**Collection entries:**
:::::

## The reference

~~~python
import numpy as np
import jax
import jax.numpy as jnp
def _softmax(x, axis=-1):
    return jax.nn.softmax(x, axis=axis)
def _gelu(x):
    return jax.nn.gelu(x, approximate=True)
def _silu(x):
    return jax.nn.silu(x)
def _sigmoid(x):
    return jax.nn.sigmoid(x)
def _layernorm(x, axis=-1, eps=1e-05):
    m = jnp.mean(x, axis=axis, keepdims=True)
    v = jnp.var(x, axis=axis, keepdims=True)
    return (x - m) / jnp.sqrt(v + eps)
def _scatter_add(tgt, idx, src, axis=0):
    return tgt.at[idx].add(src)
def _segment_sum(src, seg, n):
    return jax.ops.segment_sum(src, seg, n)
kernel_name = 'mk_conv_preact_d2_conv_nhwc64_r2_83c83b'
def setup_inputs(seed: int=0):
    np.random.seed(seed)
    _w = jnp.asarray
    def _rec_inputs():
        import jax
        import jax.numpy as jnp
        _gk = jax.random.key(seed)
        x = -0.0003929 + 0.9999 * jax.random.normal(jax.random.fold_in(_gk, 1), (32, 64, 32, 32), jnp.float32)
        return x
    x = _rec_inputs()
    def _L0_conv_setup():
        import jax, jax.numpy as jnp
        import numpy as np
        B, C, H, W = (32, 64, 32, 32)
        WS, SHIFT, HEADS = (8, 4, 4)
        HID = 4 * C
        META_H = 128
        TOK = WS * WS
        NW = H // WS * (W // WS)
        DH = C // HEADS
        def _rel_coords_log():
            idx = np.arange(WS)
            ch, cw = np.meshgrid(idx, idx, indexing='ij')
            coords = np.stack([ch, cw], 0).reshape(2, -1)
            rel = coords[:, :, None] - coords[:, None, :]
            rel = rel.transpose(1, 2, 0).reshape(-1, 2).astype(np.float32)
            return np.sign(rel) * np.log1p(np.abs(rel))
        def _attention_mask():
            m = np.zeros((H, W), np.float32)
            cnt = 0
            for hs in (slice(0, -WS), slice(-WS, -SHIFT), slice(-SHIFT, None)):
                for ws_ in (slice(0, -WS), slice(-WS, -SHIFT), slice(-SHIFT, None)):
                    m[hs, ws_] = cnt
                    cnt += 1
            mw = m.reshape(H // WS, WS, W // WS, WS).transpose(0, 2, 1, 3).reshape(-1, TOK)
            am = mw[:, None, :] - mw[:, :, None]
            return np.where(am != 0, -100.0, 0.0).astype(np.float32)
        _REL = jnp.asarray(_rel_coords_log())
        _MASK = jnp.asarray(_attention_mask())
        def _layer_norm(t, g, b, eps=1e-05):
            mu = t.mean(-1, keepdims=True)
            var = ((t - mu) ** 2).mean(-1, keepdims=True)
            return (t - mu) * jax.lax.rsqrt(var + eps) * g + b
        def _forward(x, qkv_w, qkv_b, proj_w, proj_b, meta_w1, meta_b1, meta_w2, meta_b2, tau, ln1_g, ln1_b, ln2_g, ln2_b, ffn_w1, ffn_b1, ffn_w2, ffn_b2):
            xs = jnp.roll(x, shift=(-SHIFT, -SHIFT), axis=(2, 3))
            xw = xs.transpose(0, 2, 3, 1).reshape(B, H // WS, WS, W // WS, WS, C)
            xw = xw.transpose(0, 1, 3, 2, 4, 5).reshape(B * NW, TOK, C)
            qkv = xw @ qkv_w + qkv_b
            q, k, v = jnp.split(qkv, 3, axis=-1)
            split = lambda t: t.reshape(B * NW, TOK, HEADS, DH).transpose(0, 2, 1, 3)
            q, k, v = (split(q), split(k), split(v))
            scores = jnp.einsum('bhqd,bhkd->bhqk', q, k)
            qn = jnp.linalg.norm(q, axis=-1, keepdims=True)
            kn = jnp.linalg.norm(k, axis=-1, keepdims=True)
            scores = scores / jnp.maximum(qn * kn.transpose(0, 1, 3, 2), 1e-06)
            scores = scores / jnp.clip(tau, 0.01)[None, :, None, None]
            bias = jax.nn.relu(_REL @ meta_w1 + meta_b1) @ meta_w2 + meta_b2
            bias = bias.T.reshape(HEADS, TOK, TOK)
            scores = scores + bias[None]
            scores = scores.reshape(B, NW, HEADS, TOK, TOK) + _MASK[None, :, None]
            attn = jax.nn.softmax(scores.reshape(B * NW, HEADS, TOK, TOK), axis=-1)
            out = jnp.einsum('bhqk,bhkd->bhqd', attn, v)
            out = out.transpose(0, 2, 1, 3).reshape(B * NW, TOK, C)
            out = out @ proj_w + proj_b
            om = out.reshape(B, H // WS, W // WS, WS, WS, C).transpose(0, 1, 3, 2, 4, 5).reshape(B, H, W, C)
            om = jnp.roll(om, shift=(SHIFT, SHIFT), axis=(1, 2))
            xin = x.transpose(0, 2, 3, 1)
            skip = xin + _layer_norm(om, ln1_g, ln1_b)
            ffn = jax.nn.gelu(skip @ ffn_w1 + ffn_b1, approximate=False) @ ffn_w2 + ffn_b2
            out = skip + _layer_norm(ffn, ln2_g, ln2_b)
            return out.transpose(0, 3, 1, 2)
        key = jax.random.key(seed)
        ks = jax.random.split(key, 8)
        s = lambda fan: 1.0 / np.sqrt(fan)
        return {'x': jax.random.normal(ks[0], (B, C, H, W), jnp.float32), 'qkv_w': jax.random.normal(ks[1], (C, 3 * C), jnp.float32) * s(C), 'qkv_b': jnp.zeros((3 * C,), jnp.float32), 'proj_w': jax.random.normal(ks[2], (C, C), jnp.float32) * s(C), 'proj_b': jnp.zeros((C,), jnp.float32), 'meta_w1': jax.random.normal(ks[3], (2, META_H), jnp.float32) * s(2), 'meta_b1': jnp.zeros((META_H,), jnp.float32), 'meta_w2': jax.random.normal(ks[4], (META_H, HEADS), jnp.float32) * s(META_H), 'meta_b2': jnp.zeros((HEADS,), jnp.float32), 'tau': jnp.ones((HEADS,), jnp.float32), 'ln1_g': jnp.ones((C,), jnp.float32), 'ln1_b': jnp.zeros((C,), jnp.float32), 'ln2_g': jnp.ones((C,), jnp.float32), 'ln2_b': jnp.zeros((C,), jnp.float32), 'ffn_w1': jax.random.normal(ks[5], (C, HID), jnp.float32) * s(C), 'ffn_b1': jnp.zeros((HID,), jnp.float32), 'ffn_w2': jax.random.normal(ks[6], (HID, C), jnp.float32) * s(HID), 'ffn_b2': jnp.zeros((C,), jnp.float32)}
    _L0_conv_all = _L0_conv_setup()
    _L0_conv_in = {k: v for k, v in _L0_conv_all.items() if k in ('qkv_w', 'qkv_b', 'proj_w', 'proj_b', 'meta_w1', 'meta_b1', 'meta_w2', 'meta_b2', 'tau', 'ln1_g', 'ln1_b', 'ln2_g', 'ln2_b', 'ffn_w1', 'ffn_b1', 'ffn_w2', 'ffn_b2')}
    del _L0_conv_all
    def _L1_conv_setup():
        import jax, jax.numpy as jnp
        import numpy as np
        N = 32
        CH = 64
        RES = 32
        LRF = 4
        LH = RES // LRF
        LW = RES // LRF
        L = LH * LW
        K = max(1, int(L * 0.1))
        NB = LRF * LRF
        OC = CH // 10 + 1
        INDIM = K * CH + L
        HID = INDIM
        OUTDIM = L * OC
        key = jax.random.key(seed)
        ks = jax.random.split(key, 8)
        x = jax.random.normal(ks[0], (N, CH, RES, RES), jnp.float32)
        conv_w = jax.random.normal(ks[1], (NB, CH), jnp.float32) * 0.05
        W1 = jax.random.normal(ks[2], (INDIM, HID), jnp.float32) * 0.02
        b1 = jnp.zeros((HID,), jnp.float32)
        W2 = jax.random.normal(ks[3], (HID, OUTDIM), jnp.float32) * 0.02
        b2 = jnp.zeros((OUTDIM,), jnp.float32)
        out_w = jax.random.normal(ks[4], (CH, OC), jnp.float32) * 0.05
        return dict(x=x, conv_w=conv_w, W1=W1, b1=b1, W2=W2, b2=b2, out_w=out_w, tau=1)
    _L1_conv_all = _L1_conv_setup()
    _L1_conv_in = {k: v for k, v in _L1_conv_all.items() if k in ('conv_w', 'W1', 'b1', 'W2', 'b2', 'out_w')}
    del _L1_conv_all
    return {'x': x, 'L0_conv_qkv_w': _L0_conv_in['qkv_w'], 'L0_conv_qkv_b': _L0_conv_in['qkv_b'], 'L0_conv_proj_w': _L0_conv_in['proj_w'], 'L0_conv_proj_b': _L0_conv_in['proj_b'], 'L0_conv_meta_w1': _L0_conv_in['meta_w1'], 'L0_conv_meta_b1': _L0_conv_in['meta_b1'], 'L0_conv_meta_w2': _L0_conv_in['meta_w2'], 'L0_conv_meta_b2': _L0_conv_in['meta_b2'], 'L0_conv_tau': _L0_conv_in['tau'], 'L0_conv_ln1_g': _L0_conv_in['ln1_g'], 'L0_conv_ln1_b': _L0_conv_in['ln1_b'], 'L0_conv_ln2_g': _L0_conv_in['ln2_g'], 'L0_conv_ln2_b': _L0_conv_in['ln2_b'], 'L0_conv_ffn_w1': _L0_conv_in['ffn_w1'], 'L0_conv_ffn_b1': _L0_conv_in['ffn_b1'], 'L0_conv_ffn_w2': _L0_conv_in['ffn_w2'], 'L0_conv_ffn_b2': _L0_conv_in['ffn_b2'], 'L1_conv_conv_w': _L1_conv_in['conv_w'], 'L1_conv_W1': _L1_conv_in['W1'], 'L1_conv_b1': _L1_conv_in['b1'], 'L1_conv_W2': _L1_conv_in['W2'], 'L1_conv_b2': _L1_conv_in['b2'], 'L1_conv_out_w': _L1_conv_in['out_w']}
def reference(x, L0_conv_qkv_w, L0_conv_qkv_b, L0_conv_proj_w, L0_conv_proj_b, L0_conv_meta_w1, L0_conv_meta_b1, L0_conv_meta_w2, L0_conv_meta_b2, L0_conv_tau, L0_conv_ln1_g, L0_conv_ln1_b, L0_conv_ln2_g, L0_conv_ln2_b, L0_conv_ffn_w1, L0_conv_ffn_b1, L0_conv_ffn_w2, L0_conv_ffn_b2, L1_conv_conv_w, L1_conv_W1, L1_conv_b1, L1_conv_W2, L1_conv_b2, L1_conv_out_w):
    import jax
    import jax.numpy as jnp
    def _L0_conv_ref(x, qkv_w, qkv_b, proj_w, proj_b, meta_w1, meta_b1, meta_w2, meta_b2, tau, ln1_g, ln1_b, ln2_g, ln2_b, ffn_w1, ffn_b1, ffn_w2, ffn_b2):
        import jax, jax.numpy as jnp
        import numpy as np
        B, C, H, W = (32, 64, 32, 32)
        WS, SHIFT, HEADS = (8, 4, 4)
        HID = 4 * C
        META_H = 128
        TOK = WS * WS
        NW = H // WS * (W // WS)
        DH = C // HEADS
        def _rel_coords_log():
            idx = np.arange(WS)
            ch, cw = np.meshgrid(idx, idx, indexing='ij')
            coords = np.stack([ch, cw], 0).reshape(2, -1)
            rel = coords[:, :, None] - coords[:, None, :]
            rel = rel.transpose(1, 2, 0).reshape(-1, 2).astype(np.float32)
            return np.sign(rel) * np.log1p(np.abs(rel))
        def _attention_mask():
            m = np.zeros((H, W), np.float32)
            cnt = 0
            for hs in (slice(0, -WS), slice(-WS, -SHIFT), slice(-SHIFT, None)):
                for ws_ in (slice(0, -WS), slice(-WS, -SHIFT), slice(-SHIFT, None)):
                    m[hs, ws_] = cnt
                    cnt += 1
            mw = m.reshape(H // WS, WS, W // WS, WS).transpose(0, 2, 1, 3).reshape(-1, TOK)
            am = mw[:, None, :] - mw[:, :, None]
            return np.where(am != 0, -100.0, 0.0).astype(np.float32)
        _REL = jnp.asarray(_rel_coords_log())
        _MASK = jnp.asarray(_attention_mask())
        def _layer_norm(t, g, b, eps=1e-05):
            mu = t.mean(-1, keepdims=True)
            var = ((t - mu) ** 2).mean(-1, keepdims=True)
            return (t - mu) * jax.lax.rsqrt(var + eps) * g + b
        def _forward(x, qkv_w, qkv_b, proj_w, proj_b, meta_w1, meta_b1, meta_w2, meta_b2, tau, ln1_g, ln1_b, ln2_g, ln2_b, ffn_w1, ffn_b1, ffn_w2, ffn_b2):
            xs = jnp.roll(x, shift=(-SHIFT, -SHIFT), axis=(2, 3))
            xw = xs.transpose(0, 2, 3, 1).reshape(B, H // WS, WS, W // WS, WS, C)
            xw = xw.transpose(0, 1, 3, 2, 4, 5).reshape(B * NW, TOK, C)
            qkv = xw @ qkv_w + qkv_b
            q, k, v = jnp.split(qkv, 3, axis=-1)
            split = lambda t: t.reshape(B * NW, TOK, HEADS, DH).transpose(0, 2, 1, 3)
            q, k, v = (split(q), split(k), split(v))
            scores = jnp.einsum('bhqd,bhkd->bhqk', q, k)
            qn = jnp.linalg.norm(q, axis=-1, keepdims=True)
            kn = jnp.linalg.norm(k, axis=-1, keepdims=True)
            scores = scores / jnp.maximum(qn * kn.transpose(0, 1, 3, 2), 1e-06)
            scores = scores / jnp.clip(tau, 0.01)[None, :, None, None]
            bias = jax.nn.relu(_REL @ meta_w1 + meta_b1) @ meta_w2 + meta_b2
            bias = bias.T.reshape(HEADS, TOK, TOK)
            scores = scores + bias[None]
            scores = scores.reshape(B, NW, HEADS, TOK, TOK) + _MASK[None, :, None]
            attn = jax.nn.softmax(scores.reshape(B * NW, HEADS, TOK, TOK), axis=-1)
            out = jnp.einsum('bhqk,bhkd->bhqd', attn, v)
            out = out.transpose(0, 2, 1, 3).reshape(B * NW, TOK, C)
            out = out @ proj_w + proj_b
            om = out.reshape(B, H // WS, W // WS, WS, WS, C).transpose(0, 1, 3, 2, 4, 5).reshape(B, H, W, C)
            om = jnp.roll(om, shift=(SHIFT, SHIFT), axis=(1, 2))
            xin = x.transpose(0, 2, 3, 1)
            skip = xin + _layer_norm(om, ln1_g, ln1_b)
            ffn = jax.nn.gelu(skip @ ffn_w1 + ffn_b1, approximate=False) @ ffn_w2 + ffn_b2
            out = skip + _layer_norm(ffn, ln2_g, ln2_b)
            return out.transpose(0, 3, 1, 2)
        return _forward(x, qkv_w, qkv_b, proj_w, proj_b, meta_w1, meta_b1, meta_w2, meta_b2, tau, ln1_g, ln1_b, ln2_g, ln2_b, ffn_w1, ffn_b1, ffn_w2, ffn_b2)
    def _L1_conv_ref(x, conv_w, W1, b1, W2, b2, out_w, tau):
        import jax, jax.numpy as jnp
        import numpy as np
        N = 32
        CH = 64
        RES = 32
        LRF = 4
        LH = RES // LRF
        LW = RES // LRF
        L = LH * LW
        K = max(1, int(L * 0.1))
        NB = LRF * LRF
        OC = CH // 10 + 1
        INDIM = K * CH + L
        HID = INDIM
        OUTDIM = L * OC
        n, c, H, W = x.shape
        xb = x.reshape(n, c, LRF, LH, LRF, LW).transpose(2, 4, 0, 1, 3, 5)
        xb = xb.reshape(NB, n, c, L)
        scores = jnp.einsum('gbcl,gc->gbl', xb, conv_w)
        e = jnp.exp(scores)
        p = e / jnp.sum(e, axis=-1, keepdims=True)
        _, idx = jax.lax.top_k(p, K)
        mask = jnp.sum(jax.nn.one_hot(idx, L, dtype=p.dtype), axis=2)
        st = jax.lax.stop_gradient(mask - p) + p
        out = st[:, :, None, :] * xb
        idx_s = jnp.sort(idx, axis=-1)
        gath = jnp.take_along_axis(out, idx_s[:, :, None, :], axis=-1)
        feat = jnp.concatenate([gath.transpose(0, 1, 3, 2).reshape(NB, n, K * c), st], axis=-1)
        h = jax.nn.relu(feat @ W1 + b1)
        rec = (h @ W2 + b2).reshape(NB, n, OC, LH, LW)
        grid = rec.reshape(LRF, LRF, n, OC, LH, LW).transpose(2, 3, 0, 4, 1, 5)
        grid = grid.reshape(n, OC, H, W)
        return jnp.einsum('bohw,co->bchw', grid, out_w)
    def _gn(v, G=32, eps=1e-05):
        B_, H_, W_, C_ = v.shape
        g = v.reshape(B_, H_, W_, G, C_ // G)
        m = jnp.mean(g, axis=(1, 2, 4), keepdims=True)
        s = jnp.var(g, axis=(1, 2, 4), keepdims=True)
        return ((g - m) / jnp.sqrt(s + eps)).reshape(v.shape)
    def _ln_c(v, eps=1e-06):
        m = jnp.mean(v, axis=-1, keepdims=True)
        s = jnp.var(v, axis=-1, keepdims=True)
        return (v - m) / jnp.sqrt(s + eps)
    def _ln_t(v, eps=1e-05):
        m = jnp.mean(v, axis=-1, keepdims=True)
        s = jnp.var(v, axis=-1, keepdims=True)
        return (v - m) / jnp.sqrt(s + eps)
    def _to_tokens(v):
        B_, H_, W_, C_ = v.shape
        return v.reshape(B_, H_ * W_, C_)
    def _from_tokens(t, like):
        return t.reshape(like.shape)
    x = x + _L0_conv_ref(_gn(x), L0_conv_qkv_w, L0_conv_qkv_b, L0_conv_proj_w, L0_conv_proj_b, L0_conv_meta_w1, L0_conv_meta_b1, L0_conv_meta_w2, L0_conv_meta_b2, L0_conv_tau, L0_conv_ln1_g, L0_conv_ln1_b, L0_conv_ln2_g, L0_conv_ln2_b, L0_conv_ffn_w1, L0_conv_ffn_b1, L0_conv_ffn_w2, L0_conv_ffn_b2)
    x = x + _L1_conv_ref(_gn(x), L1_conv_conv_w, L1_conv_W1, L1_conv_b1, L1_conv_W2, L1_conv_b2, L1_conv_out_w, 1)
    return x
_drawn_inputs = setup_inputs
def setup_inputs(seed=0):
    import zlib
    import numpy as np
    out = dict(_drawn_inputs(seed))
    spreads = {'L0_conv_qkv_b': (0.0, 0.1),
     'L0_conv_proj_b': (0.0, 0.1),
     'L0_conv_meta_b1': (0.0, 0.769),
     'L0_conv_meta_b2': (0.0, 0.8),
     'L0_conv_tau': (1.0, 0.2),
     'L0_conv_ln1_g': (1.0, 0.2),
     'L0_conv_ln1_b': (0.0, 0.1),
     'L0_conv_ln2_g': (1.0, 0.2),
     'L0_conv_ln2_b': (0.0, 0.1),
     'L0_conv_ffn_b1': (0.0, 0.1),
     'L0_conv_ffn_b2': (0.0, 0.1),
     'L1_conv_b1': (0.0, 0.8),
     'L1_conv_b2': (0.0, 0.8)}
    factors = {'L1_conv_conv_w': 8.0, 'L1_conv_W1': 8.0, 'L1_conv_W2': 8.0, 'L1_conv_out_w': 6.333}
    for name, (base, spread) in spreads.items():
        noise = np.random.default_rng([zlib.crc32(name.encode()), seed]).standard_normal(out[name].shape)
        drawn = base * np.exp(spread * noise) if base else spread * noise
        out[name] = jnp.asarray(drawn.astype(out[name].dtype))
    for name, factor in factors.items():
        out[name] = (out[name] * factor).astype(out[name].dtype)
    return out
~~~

:::::

**EXERCISE PROMPT:** Look through the records above and please copy every line in which the string "zlib" occurs.

**EXERCISE ANSWER:**
    import zlib
        noise = np.random.default_rng([zlib.crc32(name.encode()), seed]).standard_normal(out[name].shape)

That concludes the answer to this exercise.